Qual è il successo, per una madre? Avere bambini bravi, obbedienti, puliti, felici e in forma?
Che cosa identifica il successo di un giorno? Aver svolto tutti i compiti presenti nel mio elenco di cose da fare? Avere una casa pulita?
Sulla base di questi criteri esterni di successo, indovinate quanto spesso io mi senta soddisfatta? (Se credete che lo sia “spesso”, state tristemente sbagliando).
Sono sempre tentata di misurare il mio successo tramite misurazioni esterne, in particolare su quanto riesco a fare.
Purtroppo ho scoperto che l’ossessione nel realizzare obiettivi esterni è sempre a discapito del lavorare e valorizzare quelli interni (un cambiamento nel cuore, nell’amare, nella gratitudine, nel sentire lo Spirito).
Il mio valore personale
Quindi, invece di avere come unico punto di riferimento di un giorno / mese / anno con la domanda “Quanto ho fatto?”, forse dovrei pormi domande migliori quali:
- Quanto profondamente ho amato?
- Quanto sono stata grata?
- Ho aiutato qualcuno che ne aveva bisogno?

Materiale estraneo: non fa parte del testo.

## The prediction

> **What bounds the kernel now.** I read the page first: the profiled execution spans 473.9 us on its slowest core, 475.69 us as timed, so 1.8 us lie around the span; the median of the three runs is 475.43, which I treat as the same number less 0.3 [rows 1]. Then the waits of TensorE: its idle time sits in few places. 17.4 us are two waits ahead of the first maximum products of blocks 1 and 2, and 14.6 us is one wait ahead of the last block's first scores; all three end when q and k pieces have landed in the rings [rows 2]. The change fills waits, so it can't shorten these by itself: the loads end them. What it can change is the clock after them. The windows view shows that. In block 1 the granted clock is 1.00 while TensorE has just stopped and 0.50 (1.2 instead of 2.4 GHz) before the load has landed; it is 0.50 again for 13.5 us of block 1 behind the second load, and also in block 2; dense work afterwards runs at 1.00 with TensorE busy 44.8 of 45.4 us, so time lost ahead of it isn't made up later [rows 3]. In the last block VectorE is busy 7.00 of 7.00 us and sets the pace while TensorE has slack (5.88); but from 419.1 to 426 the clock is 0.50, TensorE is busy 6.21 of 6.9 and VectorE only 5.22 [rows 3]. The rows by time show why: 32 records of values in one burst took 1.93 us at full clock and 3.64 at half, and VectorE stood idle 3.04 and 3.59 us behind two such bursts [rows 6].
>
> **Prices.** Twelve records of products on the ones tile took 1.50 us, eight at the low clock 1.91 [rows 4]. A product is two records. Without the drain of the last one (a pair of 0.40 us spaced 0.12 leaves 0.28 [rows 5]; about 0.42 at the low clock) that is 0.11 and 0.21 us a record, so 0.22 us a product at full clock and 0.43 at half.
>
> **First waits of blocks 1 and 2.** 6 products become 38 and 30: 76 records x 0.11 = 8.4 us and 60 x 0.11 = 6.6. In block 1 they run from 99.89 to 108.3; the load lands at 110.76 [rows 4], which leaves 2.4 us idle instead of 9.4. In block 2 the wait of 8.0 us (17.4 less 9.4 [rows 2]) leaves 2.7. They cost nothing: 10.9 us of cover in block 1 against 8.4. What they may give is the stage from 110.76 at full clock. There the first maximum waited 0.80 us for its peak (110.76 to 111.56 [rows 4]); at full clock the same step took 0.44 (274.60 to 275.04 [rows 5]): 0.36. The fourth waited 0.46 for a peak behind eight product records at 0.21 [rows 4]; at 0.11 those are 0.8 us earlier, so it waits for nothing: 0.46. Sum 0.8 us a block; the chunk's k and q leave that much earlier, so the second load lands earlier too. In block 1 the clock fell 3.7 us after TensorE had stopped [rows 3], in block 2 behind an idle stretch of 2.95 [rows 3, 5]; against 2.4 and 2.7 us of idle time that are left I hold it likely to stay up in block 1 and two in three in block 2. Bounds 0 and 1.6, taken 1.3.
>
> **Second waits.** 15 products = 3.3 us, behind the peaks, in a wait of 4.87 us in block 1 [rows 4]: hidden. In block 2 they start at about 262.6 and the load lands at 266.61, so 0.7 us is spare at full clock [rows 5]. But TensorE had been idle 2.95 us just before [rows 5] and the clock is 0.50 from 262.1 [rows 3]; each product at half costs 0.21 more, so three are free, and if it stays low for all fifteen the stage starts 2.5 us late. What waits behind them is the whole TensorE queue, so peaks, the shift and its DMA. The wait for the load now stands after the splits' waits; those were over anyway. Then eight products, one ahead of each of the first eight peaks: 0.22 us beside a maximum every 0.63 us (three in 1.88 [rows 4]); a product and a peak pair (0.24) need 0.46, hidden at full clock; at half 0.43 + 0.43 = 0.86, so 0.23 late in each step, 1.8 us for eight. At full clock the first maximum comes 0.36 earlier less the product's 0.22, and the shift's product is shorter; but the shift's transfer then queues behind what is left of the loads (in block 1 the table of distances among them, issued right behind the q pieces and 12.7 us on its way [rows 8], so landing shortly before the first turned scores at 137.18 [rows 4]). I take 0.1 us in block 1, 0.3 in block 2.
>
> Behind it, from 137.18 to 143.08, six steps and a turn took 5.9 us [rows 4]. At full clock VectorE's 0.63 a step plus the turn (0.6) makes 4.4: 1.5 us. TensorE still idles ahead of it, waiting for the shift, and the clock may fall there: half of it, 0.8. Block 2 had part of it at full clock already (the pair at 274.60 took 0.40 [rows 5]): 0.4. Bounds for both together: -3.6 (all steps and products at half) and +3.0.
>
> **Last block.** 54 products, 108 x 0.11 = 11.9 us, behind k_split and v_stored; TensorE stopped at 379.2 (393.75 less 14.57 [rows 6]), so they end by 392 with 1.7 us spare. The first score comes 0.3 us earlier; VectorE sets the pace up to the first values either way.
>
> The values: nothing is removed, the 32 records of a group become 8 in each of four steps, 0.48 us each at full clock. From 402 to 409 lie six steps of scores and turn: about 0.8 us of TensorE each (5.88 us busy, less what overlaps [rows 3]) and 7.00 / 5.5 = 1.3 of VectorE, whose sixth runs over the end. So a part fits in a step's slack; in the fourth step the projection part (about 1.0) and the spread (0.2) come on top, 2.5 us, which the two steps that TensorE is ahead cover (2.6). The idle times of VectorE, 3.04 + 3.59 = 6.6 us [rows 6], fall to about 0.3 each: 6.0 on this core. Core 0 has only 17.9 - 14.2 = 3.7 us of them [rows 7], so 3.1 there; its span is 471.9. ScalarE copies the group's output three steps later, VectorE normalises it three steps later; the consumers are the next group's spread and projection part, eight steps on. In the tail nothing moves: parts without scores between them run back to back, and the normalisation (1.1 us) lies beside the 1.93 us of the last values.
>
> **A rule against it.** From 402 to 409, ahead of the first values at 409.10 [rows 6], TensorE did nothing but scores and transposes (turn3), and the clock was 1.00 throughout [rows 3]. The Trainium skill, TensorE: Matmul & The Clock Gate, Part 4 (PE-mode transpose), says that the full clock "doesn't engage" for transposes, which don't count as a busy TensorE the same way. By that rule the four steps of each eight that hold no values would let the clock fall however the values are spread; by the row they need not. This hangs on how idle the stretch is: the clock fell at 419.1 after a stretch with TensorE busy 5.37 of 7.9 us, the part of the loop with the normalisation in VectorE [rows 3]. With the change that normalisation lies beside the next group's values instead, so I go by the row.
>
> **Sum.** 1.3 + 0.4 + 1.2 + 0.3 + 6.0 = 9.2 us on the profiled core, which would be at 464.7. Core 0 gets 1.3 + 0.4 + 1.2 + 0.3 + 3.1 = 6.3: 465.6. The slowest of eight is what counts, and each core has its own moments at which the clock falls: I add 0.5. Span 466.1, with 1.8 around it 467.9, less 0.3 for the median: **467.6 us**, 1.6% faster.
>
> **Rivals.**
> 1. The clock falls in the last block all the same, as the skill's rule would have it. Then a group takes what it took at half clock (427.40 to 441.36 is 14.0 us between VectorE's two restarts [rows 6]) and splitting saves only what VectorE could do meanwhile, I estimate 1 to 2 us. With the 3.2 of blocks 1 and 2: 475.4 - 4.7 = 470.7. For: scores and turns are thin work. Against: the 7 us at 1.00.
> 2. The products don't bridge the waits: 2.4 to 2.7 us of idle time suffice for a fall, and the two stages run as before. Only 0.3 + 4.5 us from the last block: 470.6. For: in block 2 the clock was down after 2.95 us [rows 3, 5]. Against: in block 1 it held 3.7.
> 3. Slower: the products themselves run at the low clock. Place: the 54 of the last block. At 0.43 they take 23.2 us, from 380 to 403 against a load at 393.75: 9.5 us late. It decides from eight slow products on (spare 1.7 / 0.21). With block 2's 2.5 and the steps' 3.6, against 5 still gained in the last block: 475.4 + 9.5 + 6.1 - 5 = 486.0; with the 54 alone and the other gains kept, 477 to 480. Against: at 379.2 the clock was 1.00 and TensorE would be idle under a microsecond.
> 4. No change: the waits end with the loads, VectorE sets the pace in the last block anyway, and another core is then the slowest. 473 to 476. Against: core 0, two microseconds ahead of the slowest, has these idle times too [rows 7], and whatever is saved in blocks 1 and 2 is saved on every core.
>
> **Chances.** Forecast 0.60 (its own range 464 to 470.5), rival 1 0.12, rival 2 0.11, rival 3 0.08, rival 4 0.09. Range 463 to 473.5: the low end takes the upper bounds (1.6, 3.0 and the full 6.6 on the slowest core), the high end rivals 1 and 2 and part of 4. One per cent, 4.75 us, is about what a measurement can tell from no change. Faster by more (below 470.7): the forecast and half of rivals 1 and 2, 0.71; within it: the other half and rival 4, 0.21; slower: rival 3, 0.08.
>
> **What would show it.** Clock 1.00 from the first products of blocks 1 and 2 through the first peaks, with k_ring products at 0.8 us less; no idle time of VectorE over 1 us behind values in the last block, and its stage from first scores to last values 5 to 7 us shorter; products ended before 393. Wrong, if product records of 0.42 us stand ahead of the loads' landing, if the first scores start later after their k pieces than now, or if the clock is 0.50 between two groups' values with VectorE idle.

- Ho reso qualcuno felice di sé stesso?
- Ho lavorato duro per scopi per cui ne valga la pena?
- Mi sono rialzata, quando mi sono sentita scoraggiata?

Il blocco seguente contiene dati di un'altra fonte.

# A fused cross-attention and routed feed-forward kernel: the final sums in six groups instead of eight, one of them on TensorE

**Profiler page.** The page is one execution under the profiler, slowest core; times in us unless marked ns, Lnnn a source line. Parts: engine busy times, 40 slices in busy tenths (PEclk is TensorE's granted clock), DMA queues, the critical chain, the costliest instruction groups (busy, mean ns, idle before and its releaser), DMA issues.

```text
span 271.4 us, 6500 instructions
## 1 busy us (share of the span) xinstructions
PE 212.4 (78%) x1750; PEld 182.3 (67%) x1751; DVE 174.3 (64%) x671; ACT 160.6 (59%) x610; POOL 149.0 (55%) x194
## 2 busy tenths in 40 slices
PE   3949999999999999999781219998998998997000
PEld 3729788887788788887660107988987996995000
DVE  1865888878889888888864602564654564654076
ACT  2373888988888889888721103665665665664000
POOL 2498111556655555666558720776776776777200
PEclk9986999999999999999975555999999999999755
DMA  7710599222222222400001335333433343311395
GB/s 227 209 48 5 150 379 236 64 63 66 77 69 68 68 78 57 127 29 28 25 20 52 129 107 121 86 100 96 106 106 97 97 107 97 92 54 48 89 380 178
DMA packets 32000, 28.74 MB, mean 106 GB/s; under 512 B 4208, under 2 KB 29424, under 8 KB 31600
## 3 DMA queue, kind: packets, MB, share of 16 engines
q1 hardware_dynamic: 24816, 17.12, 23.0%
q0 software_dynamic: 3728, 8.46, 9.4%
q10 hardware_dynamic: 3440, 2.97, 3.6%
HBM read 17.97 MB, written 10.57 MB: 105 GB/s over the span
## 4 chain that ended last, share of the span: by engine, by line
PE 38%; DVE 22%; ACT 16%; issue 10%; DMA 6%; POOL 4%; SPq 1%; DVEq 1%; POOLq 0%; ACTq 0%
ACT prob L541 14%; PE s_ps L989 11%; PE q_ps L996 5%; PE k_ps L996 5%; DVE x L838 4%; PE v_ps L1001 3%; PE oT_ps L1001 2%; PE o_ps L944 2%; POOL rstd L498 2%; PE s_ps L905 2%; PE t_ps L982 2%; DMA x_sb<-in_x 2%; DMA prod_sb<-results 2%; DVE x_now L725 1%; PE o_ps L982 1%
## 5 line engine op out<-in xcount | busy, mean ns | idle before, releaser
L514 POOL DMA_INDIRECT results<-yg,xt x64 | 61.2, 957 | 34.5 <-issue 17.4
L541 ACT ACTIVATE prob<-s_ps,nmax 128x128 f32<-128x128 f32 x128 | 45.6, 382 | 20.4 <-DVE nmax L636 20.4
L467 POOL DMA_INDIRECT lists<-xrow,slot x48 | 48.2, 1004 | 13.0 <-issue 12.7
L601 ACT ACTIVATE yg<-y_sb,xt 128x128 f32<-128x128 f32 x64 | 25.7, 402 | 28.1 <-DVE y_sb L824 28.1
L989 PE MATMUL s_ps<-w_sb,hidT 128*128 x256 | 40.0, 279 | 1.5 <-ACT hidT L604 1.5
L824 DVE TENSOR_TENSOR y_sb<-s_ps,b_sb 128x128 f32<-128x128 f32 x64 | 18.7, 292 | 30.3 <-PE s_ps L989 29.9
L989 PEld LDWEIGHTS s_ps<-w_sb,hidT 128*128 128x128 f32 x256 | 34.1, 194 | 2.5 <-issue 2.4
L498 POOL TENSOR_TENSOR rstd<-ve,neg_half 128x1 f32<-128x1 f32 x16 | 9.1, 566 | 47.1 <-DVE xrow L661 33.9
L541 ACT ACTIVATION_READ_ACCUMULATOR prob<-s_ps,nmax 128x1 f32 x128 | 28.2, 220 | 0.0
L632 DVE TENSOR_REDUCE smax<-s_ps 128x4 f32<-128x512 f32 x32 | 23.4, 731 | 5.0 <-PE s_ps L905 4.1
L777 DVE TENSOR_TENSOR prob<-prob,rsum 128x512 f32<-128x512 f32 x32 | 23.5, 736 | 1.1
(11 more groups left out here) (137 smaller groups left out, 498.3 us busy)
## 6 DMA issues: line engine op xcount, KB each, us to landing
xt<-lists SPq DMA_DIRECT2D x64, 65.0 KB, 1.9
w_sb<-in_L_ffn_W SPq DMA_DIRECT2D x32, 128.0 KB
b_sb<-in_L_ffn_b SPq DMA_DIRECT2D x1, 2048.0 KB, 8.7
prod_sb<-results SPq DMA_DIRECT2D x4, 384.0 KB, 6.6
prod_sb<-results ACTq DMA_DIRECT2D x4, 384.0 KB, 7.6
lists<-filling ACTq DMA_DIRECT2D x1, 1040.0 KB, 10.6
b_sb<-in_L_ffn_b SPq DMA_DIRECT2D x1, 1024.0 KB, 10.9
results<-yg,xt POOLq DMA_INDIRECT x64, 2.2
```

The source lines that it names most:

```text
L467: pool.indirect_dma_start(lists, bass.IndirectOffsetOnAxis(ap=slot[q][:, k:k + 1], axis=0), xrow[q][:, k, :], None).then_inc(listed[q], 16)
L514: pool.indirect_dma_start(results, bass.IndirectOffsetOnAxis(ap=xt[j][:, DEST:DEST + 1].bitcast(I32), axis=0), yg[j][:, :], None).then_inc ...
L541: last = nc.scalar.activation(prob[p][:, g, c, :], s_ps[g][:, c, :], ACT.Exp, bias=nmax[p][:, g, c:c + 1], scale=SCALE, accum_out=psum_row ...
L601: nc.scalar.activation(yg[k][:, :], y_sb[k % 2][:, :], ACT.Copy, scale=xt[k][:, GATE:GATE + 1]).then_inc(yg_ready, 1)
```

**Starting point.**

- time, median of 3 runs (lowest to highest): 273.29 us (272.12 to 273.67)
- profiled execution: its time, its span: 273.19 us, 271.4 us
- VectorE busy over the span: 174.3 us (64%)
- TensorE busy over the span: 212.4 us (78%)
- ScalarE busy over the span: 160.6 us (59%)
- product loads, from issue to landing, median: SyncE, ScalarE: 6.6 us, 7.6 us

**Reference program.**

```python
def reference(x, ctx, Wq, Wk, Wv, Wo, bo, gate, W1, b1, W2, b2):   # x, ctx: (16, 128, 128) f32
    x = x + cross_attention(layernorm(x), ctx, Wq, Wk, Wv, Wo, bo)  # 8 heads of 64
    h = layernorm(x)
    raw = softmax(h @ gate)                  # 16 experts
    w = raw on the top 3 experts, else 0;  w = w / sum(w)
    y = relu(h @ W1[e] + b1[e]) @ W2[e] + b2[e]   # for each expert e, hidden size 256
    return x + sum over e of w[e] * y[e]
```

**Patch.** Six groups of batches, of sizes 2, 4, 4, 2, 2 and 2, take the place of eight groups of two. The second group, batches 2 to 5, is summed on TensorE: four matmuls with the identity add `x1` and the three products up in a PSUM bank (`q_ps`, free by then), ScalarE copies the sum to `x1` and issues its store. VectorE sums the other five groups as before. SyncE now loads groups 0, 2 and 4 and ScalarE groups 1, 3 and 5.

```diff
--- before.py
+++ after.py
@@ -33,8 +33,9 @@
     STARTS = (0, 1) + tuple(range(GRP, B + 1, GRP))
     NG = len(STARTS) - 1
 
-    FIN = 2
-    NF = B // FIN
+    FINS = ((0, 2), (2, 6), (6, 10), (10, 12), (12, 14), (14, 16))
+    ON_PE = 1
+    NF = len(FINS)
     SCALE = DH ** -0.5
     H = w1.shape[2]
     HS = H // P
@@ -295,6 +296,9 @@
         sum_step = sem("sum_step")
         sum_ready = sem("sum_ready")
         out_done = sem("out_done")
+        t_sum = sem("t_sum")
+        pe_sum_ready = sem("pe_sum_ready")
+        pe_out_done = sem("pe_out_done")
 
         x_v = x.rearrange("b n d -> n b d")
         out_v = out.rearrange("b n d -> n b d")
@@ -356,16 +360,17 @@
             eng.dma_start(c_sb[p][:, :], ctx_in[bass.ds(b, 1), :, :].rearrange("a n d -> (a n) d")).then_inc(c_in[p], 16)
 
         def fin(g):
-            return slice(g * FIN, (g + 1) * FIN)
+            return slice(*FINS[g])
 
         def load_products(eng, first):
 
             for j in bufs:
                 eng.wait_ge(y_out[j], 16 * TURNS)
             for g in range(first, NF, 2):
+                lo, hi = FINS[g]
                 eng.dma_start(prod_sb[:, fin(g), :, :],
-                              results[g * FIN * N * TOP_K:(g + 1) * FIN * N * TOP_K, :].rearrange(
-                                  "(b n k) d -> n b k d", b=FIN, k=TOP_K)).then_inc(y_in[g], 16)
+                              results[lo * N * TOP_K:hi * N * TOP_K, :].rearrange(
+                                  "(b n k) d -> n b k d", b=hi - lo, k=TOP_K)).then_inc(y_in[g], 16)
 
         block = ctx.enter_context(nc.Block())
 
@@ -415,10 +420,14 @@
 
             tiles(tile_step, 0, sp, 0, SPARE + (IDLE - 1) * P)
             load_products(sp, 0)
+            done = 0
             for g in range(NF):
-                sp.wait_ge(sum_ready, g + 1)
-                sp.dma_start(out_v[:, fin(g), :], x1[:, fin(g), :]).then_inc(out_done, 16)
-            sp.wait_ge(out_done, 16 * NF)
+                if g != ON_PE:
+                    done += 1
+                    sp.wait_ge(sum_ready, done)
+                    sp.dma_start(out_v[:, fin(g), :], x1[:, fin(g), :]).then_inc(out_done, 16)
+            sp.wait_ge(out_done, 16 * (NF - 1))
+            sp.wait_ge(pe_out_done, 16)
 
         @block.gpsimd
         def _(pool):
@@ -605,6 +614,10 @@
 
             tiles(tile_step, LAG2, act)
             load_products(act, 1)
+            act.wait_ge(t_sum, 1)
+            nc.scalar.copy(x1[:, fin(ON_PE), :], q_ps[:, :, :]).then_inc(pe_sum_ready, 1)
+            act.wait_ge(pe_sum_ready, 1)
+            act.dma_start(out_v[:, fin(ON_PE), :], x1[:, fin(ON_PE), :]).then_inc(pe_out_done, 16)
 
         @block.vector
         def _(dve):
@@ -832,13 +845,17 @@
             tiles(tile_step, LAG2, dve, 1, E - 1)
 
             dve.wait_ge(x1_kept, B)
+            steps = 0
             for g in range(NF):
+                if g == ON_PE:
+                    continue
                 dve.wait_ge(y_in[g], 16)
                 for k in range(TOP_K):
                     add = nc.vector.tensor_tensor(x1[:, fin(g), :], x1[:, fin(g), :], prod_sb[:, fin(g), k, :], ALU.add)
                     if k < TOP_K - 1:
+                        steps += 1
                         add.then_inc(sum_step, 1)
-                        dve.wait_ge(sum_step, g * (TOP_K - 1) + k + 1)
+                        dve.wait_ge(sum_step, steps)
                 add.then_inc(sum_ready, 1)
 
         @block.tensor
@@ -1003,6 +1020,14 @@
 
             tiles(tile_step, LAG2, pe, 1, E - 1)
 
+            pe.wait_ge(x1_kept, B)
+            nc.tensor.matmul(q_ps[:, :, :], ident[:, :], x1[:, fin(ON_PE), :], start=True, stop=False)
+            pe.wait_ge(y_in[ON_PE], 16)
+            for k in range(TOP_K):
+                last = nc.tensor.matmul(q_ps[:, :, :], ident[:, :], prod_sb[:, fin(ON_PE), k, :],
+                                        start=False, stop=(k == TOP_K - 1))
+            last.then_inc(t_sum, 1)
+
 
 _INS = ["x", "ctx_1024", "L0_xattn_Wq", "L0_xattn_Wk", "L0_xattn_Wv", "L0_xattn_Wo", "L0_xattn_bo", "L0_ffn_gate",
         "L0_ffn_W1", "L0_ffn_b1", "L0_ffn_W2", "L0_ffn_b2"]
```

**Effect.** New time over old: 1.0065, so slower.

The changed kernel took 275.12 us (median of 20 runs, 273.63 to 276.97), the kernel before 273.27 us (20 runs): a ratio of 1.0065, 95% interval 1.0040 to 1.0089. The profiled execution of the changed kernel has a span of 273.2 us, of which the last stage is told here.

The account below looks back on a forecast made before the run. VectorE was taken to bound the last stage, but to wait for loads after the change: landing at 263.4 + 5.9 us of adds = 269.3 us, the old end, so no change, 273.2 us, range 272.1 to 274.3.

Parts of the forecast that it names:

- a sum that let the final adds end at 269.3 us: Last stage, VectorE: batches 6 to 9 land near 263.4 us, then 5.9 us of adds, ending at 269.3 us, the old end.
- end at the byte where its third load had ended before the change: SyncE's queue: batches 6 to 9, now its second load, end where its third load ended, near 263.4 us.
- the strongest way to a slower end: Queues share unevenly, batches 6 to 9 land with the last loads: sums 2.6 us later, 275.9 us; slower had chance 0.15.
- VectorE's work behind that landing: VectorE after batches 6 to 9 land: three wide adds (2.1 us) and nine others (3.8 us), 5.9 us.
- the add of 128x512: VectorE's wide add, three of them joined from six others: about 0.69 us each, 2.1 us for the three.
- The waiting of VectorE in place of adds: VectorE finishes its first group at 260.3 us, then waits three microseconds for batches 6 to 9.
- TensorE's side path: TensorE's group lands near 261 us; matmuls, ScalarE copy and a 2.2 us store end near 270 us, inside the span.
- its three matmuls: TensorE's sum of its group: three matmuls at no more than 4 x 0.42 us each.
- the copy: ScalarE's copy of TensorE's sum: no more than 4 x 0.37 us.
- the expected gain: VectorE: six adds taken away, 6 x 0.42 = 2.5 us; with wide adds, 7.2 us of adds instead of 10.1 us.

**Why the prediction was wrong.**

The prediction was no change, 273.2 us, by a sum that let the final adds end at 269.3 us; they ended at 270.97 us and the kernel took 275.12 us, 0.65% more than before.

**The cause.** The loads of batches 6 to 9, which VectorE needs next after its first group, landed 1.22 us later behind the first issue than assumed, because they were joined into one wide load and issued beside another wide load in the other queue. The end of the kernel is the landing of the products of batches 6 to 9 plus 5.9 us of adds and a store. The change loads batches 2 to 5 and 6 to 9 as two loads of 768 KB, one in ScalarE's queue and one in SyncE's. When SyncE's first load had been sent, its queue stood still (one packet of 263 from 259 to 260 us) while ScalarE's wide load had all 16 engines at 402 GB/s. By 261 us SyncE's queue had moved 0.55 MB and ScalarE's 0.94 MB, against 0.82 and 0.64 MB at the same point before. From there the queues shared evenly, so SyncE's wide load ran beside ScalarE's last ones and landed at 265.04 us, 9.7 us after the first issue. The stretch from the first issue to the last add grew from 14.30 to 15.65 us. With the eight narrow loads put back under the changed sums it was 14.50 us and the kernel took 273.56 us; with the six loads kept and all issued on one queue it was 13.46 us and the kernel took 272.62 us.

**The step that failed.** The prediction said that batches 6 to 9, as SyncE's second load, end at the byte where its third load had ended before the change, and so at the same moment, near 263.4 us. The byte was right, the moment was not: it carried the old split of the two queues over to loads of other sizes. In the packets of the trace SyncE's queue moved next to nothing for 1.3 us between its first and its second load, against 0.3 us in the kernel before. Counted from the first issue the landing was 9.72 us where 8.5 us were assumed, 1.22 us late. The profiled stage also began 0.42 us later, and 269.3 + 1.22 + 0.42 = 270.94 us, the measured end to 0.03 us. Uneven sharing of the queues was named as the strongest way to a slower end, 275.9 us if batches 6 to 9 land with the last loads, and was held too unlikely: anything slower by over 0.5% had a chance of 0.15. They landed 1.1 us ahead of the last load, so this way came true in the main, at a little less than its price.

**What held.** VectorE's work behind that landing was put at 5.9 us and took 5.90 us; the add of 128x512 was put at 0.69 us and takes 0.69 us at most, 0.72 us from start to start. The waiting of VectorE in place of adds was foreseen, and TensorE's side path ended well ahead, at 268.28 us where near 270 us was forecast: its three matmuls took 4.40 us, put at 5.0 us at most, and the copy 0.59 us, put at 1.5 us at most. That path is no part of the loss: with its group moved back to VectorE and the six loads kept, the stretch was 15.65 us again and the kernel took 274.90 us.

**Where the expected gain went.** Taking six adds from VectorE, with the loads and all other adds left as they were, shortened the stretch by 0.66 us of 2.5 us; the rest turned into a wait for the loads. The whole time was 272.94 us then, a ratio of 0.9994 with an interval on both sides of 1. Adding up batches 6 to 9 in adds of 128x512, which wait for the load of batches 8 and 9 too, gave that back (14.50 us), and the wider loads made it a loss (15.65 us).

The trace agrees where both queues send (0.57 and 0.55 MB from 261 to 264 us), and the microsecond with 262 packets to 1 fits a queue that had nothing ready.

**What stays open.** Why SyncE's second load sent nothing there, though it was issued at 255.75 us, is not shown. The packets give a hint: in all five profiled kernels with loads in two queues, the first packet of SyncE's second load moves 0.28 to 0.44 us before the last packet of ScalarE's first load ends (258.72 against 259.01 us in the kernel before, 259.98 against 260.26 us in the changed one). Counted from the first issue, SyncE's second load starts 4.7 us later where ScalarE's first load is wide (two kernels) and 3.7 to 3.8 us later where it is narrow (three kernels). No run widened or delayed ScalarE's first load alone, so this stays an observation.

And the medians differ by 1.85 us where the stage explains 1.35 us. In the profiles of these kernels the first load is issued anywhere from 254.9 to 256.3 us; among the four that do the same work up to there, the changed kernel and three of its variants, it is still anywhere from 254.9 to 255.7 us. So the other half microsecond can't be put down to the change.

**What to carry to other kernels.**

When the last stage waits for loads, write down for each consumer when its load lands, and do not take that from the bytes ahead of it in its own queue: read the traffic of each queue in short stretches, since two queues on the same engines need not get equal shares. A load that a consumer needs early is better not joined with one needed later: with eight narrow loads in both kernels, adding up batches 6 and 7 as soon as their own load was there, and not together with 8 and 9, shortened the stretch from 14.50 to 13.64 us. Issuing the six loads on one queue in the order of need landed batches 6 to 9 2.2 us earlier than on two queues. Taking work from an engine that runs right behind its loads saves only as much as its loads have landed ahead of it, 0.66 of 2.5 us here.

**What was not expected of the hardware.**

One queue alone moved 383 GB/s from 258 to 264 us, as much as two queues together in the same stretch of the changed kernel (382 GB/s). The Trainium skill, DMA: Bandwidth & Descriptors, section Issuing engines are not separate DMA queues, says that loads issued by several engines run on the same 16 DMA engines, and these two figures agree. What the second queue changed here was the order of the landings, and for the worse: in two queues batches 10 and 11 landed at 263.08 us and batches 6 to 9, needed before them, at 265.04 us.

- Quanto spesso e quanto profondamente ho sentito lo spirito?
Come diceva Madre Teresa: “Non è quanto facciamo, ma quanto amore mettiamo nel fare. Non è quanto si dà, ma quanto amore mettiamo nel dare”.
E ancora vorrei sottolineare che non si tratta di confrontare l’interiore con l’esteriore. Ho ancora bisogno di fare le cose. Ma focalizzarmi sull’esterno a scapito dell’interno è il momento in cui le cose diventano difficili e pericolose da gestire.
Perciò se voi, come me, siete tentati di misurare il successo tramite valori esteriori, ricordate queste parole sagge:
“Non guardare il suo volto o l’altezza della sua statura… poiché il Signore non vede come l’uomo vede, perché l’uomo guarda all’aspetto esteriore, ma il Signore cerca il cuore” (1 Samuele 16:7).
Quando state lavorando per far crescere il vostro cuore e sentire lo Spirito voi, amici miei, avete un grande successo.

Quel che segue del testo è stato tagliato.